Standard Chartered Bank Kenya has reported a 21% decline in profit after tax to KSh 8.09 billion for the half-year ended June 30, 2025, weighed down by lower interest and non-interest income.
Despite the earnings dip, the lender maintained its interim dividend at KSh 8.00 per share, signalling confidence in its capital strength and long-term outlook.
“We remain committed to delivering sustainable returns to our shareholders, even in a challenging environment,” the bank stated.
Income Pressure and Market Headwinds
Operating income fell 15% year-on-year to KSh 22.1 billion, driven by a 29% drop in non-interest income and a 7% decline in net interest income. The bank attributed the performance to subdued trading activity and margin compression.

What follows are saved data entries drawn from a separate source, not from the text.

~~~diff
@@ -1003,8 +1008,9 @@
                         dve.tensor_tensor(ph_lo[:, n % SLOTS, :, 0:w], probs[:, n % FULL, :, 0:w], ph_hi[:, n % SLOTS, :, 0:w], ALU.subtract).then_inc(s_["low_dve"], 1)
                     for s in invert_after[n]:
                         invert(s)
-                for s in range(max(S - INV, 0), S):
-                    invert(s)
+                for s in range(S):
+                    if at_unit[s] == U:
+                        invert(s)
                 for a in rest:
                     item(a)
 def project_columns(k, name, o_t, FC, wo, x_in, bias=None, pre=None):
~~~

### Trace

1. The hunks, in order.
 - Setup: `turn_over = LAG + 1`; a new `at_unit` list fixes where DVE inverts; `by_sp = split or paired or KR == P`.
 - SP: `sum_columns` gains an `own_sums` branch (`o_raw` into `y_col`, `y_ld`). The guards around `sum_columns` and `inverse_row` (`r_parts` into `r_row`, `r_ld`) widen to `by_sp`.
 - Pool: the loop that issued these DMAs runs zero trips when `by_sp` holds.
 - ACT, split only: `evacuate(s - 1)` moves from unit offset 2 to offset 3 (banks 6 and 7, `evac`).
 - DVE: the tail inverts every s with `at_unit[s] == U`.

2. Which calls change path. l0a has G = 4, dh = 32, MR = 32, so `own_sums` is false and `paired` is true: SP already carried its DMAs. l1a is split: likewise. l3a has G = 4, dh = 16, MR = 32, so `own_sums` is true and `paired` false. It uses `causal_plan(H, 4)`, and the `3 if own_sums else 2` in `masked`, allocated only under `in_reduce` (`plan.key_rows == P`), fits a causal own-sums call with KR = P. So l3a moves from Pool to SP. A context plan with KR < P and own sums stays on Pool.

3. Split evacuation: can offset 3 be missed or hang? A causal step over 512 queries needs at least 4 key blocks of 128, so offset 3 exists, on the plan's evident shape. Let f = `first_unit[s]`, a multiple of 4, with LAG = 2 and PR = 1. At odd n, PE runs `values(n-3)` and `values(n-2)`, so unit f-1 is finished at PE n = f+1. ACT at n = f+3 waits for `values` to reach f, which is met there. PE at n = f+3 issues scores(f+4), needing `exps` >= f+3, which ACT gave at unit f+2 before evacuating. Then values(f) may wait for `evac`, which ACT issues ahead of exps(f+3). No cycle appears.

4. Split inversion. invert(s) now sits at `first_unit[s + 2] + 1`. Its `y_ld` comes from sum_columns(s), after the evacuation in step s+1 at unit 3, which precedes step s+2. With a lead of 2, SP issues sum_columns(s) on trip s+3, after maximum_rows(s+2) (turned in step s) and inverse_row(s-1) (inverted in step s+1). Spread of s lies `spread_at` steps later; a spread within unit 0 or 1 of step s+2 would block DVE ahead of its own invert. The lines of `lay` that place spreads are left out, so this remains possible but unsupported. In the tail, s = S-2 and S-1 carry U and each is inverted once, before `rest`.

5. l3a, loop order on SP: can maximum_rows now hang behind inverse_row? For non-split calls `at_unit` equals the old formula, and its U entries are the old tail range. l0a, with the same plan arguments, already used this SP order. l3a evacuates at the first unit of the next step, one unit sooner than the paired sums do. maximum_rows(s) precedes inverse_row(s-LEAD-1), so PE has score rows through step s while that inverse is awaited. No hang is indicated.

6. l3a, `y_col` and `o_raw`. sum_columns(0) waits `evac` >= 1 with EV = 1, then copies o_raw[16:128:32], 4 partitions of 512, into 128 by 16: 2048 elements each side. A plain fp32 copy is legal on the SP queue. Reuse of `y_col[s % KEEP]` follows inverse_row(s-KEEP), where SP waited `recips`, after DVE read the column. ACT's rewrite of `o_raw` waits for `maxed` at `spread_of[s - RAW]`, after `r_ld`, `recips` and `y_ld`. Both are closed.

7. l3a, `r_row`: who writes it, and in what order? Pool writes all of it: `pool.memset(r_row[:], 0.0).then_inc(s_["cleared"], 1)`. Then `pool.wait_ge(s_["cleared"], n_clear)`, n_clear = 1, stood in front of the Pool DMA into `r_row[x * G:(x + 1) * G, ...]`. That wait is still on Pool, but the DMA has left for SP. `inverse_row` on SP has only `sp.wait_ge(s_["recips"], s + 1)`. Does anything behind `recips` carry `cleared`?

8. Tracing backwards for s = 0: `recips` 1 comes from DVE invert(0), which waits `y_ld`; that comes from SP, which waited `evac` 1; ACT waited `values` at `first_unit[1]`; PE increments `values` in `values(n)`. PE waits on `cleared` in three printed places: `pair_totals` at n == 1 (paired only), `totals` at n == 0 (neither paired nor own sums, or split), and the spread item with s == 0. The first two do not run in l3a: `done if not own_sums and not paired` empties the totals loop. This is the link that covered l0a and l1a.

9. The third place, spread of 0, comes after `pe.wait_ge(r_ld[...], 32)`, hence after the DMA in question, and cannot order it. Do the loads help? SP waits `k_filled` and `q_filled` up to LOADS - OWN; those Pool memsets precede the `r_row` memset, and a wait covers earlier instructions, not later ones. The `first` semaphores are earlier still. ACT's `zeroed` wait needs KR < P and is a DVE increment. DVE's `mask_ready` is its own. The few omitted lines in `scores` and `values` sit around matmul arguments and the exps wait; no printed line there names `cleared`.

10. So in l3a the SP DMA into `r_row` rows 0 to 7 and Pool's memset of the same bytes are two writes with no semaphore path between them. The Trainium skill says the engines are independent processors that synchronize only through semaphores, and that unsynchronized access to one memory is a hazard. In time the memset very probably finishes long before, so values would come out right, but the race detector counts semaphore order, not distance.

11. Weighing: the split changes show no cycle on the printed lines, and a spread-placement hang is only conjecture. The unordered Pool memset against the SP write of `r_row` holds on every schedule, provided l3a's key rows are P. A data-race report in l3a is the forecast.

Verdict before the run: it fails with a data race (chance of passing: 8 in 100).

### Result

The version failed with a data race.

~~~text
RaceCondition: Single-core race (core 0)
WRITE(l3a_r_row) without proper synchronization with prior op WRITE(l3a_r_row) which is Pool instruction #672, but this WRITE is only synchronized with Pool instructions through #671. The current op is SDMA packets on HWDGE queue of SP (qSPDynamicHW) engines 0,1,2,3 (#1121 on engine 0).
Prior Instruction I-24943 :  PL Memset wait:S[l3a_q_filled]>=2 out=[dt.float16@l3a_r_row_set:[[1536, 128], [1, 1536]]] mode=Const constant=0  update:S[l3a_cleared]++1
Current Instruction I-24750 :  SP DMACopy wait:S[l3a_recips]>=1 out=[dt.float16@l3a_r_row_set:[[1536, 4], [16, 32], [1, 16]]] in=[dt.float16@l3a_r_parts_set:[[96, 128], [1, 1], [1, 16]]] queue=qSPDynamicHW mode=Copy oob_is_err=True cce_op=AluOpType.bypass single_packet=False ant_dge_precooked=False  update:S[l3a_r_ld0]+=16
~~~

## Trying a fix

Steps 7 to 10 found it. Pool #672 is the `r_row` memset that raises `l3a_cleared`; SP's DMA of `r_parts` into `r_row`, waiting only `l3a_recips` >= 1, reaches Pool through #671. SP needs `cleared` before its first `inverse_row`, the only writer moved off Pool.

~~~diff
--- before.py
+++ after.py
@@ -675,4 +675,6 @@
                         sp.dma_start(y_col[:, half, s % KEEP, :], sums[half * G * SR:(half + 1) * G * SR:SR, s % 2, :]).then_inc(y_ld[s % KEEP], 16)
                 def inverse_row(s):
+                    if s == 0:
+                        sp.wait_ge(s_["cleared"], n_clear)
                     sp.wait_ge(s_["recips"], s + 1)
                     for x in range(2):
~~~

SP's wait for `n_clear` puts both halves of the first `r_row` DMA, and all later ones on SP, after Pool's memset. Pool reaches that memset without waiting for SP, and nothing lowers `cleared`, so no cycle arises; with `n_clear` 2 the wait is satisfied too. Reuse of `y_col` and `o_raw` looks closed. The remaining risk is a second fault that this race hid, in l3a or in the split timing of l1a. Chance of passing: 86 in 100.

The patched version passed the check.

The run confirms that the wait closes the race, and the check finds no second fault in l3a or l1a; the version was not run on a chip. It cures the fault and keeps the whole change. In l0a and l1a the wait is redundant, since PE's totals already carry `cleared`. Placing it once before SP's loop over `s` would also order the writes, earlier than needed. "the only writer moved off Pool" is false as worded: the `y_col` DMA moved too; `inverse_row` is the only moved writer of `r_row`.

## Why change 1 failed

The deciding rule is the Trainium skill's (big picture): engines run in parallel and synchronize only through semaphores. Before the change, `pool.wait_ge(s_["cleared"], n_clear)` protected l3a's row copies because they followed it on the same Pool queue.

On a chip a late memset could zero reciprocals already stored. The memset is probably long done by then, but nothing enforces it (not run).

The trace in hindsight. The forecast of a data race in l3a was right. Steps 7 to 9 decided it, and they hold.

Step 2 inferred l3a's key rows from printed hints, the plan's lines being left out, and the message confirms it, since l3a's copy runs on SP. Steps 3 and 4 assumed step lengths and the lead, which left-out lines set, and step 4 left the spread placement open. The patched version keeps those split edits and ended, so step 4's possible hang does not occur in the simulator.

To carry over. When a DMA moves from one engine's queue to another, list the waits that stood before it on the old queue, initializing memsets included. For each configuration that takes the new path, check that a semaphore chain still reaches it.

Profit before tax dropped 25% to KSh 10.9 billion, while operating expenses were contained, down 3% to KSh 11.2 billion. Loan loss provisions eased 25% to KSh 1.18 billion, offering some cushion against the income shortfall.
Balance Sheet Resilience
Customer deposits rose 5% to KSh 290.6 billion, and net loans and advances edged up 2% to KSh 152.2 billion. Gross non-performing loans improved significantly, falling 29% to KSh 9.6 billion—a sign of strengthening asset quality.

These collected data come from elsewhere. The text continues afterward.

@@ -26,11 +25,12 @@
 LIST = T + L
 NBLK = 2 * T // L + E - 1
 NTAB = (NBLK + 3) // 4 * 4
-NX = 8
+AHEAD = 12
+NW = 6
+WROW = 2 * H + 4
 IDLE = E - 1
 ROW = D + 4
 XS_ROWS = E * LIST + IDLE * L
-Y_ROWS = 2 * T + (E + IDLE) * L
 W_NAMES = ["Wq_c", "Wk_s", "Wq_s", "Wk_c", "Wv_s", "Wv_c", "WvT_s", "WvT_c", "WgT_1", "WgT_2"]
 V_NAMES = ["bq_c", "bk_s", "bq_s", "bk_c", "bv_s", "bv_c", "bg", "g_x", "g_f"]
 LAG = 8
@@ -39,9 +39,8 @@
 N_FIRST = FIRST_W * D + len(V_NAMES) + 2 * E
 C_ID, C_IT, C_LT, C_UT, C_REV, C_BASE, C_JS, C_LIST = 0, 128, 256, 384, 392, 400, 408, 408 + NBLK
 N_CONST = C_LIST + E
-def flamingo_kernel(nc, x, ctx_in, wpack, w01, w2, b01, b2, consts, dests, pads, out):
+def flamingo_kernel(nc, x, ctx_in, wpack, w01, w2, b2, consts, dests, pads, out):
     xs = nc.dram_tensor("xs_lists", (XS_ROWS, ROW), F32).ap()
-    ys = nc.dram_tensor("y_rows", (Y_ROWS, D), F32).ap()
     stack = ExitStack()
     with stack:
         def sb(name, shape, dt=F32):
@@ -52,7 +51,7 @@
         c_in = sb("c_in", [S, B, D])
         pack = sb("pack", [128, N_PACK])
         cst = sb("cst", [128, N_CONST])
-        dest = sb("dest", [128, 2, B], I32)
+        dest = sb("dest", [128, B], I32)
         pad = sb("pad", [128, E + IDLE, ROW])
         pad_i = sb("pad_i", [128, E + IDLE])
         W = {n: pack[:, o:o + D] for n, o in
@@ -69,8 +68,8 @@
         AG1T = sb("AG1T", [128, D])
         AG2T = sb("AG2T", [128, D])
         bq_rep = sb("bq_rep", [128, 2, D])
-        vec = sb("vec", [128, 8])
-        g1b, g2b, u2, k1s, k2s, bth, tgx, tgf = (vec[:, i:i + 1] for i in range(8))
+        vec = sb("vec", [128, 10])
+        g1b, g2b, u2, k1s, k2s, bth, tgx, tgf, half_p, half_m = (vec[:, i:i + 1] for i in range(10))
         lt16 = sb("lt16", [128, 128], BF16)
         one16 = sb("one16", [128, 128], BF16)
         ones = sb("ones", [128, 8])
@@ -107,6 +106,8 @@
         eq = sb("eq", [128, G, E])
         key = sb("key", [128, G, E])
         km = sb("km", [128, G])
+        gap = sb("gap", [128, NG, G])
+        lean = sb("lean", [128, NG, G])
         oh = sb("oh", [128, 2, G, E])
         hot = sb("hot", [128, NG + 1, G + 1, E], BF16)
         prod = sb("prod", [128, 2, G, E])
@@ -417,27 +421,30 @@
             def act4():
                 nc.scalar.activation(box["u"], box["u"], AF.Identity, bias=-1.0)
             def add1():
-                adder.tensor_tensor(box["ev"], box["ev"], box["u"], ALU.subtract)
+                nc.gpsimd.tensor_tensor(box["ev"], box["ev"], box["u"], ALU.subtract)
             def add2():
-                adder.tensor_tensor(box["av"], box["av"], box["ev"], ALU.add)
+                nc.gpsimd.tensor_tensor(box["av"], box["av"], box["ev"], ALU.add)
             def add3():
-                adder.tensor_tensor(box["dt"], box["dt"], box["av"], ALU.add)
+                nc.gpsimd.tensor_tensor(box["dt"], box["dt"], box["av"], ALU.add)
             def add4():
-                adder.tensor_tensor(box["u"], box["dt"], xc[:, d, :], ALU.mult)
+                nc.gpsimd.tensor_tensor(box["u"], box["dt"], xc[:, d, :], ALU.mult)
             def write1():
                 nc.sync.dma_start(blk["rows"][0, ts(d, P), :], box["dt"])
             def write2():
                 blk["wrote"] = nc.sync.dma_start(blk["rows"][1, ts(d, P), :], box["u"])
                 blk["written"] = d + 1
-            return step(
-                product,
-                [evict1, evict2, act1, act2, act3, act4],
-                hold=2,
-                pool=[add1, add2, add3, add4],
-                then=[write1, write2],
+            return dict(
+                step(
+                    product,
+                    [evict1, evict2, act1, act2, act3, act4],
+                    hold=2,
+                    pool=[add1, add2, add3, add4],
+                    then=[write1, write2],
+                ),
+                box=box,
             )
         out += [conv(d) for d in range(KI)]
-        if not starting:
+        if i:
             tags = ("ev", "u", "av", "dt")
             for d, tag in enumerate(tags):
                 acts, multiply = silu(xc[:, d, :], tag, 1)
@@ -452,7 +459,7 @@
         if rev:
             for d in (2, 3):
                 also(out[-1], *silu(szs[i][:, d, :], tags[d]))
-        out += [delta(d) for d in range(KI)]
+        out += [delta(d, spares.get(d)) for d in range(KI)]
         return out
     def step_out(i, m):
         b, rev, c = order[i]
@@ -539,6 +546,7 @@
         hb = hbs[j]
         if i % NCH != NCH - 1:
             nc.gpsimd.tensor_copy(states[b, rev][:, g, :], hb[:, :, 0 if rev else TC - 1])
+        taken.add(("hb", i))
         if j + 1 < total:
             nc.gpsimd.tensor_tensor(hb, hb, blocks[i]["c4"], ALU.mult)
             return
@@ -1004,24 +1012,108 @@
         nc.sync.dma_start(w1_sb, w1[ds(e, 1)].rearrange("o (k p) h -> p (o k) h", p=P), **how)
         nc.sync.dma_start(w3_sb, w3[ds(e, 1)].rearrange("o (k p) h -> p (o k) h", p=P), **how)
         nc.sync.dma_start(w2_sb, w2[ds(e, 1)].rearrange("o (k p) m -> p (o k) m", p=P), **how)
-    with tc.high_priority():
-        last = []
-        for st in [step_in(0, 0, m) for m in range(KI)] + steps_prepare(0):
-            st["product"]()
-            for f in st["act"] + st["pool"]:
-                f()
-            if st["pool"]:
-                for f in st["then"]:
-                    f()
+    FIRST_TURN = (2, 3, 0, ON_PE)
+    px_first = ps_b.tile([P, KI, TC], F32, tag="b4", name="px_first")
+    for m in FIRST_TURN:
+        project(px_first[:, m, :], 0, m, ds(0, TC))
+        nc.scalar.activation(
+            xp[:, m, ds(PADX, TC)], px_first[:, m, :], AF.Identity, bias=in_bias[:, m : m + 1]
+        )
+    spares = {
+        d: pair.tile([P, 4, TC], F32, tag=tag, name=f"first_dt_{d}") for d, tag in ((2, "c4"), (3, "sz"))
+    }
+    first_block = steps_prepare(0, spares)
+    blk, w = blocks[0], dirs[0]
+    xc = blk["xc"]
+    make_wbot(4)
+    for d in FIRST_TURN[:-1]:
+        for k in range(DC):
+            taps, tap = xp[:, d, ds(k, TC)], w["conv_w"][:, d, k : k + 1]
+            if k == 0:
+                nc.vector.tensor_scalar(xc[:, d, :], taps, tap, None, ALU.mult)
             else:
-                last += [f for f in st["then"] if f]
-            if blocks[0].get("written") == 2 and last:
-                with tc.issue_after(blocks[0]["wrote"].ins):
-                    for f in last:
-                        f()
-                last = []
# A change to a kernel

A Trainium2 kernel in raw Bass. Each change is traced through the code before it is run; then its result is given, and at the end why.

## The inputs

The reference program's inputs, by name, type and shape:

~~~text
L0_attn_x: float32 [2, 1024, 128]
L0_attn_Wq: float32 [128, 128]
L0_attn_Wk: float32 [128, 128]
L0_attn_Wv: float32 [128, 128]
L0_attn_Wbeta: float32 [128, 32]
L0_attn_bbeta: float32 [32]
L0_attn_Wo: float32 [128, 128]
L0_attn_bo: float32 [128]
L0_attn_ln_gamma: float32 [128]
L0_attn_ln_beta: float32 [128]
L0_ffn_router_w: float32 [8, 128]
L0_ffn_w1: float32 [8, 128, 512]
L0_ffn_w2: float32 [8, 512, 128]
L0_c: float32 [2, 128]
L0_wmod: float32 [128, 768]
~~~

Total assets stood at KSh 372.1 billion, slightly lower than the previous year, while shareholder equity grew 2% to KSh 65.6 billion.
“The bank’s ability to sustain its dividend payout amid declining income reflects prudent cost management and a resilient balance sheet,” analysts noted.
StanChart Kenya’s half-year results underscore the impact of macroeconomic pressures on banking income, even as operational efficiency and credit quality continue to improve.